● **Data shown**
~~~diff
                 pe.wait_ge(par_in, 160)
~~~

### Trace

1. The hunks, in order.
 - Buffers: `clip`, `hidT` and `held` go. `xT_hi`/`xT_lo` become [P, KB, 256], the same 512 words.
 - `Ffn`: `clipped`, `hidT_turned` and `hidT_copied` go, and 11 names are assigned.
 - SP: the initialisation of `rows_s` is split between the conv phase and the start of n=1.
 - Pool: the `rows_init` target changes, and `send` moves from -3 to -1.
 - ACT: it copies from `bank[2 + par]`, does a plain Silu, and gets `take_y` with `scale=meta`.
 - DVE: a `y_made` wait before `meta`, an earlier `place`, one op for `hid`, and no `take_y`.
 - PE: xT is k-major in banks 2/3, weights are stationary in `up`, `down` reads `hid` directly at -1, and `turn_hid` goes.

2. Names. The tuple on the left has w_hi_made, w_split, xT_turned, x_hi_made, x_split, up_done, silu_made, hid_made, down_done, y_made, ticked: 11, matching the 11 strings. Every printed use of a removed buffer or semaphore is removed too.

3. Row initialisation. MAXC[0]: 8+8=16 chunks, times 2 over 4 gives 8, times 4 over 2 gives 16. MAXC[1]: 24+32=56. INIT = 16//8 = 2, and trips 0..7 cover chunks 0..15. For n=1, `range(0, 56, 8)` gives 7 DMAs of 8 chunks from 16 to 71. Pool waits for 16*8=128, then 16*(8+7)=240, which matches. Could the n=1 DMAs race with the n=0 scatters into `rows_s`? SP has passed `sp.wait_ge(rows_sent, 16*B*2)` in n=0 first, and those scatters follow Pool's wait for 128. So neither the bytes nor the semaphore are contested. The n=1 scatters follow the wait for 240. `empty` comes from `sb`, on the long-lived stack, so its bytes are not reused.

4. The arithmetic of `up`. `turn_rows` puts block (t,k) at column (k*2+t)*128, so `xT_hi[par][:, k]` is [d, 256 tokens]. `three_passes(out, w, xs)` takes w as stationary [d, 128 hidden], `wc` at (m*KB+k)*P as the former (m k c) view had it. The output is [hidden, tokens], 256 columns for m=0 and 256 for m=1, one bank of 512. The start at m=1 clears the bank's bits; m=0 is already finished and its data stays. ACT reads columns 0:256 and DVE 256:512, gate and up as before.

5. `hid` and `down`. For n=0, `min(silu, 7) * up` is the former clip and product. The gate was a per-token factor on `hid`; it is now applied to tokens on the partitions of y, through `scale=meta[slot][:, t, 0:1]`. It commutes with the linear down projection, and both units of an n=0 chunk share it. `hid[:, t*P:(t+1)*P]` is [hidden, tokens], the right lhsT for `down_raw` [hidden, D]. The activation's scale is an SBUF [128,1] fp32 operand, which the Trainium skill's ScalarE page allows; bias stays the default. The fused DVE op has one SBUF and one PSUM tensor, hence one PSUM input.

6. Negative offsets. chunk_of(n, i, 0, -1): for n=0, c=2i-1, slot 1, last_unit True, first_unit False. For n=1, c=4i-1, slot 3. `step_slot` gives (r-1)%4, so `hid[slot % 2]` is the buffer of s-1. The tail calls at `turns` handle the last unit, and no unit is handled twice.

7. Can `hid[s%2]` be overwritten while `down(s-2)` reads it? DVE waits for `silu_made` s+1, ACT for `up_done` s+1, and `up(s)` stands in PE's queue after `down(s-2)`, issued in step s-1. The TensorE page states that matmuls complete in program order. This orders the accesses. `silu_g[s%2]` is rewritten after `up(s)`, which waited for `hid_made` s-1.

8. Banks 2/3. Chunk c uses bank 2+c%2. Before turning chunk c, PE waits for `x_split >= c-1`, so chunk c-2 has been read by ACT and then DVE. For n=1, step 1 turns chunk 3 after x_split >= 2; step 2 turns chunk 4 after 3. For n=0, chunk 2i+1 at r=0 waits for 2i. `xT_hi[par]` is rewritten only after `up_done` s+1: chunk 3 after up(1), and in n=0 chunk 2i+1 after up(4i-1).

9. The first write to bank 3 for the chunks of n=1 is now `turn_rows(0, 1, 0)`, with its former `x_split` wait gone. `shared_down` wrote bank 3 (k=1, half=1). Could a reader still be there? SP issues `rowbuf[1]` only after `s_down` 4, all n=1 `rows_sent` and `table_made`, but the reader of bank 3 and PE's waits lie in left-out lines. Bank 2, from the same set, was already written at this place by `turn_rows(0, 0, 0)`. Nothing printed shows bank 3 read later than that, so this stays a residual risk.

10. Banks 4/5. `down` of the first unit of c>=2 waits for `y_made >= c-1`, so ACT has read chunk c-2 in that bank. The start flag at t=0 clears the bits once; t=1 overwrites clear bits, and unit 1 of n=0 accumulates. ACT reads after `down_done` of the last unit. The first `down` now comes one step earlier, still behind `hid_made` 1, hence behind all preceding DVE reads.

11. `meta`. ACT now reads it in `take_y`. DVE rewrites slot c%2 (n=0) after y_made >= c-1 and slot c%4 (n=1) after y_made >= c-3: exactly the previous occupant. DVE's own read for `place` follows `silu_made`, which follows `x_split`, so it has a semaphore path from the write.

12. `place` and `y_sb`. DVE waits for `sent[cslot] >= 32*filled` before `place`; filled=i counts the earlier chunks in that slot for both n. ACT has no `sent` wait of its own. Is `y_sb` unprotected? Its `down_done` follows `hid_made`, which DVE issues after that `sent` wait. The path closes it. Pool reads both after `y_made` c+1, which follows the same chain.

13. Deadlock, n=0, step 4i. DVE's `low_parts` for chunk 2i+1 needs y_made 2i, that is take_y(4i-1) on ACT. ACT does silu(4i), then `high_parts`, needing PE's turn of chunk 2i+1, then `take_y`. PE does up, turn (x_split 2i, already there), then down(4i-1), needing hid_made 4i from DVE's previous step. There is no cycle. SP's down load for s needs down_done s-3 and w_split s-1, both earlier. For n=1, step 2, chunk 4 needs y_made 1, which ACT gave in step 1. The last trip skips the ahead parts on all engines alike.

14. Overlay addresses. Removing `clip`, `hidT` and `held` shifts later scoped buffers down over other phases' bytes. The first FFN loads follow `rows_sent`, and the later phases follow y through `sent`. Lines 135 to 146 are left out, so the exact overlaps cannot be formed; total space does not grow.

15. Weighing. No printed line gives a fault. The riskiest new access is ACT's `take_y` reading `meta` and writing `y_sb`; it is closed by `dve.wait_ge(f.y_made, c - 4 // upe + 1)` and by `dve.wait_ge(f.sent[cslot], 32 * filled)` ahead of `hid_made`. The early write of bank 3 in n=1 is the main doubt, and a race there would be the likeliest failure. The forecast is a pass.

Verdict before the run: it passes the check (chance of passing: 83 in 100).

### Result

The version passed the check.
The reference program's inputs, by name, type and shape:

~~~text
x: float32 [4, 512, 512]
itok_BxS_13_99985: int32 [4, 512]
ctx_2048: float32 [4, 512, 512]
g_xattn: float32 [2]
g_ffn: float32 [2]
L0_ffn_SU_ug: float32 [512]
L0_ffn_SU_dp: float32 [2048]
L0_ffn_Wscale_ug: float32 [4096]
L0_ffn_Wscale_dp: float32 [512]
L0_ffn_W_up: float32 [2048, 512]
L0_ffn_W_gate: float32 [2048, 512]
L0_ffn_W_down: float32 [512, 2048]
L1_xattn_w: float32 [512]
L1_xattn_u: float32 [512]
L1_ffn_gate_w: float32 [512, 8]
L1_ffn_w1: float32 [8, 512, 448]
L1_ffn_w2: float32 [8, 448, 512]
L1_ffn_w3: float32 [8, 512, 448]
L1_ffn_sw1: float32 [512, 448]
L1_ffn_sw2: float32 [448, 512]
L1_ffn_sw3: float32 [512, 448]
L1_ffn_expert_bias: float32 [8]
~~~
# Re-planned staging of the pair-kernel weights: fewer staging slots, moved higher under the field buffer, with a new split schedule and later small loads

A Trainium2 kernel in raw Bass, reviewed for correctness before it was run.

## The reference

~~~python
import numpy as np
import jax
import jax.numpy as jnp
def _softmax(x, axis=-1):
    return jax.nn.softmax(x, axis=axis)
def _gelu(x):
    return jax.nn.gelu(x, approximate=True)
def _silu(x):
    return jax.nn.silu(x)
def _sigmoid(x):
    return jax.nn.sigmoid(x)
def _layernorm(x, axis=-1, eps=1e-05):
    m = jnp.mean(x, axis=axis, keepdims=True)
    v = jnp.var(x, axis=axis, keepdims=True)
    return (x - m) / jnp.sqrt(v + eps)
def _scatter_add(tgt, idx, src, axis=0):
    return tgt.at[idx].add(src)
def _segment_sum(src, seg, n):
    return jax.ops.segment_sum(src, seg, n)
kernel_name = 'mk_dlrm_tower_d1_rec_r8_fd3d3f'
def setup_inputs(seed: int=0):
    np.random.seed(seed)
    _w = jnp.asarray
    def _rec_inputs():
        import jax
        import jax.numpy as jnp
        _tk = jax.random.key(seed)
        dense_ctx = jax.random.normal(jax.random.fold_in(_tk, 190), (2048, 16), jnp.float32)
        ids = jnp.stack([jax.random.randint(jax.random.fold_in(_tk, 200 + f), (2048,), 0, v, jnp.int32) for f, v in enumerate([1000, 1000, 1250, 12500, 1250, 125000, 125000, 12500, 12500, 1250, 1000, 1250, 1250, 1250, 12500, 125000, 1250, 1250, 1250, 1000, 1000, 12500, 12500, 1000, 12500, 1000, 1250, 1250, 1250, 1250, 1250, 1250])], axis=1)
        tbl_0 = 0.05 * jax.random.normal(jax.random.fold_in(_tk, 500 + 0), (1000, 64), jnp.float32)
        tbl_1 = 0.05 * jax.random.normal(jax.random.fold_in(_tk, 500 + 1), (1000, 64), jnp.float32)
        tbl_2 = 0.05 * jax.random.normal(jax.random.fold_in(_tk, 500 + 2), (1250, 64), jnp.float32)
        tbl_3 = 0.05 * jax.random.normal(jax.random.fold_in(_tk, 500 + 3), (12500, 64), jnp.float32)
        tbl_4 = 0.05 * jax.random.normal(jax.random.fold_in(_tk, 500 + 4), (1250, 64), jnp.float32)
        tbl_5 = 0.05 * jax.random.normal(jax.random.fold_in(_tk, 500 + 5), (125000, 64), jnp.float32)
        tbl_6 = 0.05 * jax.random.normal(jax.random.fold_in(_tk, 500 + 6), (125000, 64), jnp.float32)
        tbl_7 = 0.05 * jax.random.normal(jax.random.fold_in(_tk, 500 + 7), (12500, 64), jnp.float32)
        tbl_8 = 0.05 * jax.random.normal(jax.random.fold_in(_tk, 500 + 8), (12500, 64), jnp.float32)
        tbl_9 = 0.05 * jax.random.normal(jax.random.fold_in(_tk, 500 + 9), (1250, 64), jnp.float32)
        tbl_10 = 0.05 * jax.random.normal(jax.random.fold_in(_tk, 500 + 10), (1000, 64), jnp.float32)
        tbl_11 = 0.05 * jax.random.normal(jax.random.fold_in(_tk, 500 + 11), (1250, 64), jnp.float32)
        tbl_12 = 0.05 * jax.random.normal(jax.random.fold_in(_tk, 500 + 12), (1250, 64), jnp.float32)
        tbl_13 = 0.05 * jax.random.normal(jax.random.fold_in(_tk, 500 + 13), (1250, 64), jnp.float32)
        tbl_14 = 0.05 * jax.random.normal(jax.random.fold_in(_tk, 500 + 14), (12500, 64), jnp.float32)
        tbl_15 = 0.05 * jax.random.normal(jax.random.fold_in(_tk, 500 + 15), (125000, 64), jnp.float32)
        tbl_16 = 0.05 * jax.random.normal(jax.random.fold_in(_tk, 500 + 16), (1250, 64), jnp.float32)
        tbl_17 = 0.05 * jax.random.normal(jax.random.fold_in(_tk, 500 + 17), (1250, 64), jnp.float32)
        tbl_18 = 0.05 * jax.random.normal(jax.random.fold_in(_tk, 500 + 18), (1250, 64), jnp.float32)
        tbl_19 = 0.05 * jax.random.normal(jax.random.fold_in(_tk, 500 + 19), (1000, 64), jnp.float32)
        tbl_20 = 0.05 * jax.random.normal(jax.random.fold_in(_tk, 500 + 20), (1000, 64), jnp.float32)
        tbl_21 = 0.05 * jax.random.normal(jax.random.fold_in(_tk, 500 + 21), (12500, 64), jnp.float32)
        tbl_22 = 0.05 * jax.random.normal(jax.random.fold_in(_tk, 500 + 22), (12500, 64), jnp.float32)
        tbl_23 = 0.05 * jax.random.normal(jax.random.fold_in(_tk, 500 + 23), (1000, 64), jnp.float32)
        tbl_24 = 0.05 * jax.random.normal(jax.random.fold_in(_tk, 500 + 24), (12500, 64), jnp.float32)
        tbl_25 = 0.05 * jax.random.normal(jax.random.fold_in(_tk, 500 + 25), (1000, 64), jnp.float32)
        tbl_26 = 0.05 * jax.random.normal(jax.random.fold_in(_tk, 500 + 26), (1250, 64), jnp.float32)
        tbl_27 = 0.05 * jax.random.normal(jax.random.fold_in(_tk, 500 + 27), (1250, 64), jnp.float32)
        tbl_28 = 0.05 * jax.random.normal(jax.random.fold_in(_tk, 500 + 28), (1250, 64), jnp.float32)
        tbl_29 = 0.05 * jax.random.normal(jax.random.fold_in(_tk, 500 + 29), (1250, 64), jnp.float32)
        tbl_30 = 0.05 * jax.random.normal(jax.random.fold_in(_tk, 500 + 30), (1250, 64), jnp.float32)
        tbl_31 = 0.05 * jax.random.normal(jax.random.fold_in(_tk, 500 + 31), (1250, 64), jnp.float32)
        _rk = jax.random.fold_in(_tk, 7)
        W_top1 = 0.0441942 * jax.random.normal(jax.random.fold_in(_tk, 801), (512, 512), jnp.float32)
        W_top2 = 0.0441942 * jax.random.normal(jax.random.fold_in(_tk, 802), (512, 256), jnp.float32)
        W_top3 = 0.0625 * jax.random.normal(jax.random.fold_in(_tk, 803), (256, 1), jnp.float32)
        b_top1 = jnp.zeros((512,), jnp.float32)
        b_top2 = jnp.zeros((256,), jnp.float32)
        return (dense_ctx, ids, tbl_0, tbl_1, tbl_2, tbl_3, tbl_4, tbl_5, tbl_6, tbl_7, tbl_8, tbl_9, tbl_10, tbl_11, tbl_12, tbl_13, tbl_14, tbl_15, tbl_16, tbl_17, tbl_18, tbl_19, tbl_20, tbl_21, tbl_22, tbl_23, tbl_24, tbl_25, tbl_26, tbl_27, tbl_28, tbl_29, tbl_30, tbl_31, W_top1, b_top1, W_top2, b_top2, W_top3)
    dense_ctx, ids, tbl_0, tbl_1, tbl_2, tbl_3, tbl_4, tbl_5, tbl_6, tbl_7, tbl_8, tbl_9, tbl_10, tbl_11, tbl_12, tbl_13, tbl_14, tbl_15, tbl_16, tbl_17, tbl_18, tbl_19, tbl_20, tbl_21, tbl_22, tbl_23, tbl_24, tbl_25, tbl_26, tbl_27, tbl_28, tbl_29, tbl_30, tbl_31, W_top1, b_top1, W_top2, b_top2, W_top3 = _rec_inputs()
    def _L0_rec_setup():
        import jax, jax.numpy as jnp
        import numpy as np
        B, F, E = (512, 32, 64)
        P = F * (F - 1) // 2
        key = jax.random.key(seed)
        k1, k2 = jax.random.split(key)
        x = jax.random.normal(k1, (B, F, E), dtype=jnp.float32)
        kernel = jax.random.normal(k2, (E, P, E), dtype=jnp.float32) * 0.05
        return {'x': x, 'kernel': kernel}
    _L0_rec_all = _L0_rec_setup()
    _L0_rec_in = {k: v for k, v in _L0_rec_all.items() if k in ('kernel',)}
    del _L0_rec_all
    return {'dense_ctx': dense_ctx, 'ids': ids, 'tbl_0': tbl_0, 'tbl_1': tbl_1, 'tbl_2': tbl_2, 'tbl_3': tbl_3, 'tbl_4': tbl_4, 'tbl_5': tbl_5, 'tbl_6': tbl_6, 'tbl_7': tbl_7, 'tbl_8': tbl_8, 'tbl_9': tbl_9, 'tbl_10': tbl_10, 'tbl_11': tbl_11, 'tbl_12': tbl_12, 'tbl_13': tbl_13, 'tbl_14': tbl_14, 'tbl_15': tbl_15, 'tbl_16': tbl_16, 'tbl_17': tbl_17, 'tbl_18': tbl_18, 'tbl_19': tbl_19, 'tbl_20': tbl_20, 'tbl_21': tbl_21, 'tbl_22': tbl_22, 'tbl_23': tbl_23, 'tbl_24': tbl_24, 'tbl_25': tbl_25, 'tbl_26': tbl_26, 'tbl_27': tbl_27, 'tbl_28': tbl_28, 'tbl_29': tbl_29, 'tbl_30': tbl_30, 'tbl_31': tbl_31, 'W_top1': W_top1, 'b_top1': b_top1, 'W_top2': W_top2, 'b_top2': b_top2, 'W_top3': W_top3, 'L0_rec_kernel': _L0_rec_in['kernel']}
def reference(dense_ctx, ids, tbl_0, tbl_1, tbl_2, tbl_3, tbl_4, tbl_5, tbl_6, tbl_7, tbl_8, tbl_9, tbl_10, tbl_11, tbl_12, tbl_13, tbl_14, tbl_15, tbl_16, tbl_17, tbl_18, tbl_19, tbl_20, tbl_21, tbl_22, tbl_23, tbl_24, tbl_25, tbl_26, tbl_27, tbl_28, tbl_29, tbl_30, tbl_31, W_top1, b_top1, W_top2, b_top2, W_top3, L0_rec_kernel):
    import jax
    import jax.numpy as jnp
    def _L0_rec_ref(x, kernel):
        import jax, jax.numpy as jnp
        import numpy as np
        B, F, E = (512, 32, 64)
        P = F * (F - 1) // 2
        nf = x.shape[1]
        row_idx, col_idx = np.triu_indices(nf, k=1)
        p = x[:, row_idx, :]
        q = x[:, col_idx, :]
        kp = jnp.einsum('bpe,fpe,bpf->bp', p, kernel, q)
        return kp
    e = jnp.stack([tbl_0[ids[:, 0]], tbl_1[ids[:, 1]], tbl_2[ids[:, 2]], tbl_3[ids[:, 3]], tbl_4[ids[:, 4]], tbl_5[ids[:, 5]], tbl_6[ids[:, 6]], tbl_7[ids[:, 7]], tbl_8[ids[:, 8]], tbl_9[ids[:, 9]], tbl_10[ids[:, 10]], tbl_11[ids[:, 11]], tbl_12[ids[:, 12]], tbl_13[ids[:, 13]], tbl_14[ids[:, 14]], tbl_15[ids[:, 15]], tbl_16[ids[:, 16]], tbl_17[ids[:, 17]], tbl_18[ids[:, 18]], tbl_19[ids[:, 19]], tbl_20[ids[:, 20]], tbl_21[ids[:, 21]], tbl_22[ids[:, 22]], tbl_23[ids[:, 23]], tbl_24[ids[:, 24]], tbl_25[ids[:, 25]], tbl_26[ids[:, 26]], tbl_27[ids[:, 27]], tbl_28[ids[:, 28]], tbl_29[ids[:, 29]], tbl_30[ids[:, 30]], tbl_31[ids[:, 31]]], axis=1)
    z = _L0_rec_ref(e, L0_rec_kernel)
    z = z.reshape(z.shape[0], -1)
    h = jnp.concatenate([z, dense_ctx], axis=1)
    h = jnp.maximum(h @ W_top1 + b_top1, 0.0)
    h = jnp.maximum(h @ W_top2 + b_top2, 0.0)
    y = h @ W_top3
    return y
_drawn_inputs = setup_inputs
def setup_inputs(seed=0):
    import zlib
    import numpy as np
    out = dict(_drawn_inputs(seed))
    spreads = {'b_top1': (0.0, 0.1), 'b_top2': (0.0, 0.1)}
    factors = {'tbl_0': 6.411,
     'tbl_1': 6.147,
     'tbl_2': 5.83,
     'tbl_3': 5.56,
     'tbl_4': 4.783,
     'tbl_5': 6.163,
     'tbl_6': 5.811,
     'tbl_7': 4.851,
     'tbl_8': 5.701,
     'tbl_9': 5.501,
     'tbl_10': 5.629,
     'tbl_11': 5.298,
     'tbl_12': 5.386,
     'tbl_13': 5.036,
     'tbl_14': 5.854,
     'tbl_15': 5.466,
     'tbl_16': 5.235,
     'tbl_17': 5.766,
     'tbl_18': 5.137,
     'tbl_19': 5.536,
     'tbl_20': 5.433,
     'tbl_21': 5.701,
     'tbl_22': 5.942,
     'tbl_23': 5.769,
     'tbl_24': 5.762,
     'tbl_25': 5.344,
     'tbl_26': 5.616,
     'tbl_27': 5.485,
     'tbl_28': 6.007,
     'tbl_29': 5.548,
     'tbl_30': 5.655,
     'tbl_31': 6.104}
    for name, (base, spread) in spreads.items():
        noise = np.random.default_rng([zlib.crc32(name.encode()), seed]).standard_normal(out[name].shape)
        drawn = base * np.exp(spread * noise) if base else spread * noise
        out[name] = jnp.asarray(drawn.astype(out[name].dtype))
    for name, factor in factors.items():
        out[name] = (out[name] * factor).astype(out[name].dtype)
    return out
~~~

● **Exercise details**
Look through the entries above and quote exactly the lines from the line with "1. The hunks, in order." to the line with "- Pool: the", counting both of those lines.

● **Result of this exercise**
1. The hunks, in order.
 - Buffers: `clip`, `hidT` and `held` go. `xT_hi`/`xT_lo` become [P, KB, 256], the same 512 words.
 - `Ffn`: `clipped`, `hidT_turned` and `hidT_copied` go, and 11 names are assigned.
 - SP: the initialisation of `rows_s` is split between the conv phase and the start of n=1.
 - Pool: the `rows_init` target changes, and `send` moves from -3 to -1.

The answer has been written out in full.